About that unfortunate pregnancy - the reason of a melancholia, I do not agree. The wife such was also up to beremennostej. And it is shown not only in sex. And though I continue it or her to like, I hardly represent it or her as mother of our children, t. To. With such character, to be exact with its or his absence I do not know as she can be engaged in education.

Bird to the author!
28.06.2004, 22:14
I read your nonsense and I am simply amazed. You speak, that there is no character at the wife. Where looked when married, where your character of the man, the husband and the lover in one face for family? If it was not got on in a sex life, it is possible to stipulate and go together it to psihhologu, to the sexologist... It is simply convenient to you so to live, no trouble not responding... You Will recollect my words: two _ always complexities, grinding in to each other, gde-that and in something clever concessions, atebe it or this to do or make it would not be desirable, here and result.
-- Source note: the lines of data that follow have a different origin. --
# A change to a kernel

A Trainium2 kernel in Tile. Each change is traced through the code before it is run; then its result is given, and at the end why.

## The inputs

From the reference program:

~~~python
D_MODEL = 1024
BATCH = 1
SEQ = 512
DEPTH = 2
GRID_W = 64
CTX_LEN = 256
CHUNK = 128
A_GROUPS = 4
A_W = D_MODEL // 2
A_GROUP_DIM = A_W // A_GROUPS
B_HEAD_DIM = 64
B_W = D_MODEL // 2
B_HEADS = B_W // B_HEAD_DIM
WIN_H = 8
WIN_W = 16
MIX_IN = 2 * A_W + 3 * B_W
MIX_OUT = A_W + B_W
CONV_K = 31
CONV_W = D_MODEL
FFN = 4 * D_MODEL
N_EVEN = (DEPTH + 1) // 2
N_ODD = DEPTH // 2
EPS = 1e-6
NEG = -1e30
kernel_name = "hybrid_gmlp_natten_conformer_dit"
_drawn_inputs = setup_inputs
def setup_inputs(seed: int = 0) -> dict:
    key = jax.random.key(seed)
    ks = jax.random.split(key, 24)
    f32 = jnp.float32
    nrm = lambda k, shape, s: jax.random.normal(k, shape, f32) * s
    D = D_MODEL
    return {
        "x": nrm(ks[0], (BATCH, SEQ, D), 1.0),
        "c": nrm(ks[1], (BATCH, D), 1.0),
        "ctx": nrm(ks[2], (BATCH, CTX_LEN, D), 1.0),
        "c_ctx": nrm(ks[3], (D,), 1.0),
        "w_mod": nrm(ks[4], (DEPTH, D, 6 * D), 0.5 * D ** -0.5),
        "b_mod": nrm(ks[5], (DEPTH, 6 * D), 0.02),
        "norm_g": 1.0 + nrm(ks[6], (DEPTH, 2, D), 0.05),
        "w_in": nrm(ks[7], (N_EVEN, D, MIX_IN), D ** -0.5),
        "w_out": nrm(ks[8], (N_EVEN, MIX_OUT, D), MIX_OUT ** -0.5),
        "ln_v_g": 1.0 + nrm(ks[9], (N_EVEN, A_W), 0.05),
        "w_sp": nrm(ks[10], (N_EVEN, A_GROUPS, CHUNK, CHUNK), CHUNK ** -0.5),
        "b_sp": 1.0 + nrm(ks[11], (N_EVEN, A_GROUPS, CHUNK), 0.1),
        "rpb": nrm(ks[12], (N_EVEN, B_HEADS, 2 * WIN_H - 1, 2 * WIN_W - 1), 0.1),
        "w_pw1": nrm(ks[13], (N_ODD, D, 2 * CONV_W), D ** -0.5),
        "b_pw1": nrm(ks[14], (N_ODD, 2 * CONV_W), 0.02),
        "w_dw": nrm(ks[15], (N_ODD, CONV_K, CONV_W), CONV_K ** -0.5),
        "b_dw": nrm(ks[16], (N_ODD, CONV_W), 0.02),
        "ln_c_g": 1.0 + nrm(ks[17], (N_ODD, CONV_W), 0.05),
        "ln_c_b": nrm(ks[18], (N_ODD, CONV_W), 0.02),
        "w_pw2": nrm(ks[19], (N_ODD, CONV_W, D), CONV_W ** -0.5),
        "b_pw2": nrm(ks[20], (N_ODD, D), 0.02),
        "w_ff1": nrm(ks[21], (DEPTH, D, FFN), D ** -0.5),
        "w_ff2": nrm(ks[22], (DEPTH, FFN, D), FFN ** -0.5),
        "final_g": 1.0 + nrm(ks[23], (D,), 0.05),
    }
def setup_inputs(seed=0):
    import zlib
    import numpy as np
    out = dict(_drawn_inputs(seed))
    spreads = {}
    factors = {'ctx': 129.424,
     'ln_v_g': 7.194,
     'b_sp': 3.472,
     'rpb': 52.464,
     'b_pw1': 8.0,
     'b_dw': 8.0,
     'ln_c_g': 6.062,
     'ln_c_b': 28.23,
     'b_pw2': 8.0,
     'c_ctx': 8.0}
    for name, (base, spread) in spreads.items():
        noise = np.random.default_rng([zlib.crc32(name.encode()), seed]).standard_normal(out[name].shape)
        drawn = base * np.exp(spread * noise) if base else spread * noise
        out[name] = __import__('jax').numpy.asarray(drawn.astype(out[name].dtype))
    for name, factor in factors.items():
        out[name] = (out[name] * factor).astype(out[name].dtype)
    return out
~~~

You will recollect the "spineless" wife, as a warm drink of a fresh breeze in hot weather. Liked? I very much would like to hear you exactly in half a year. Success and happiness to your wife, and you of long-suffering!

Rimma
30.06.2004, 01:02
Time so - means to be to you with liked. You in fact have gone iz-for it or her on it. And the wife leave in pokoe-let while the youth has not passed or has not taken place too the happiness will find.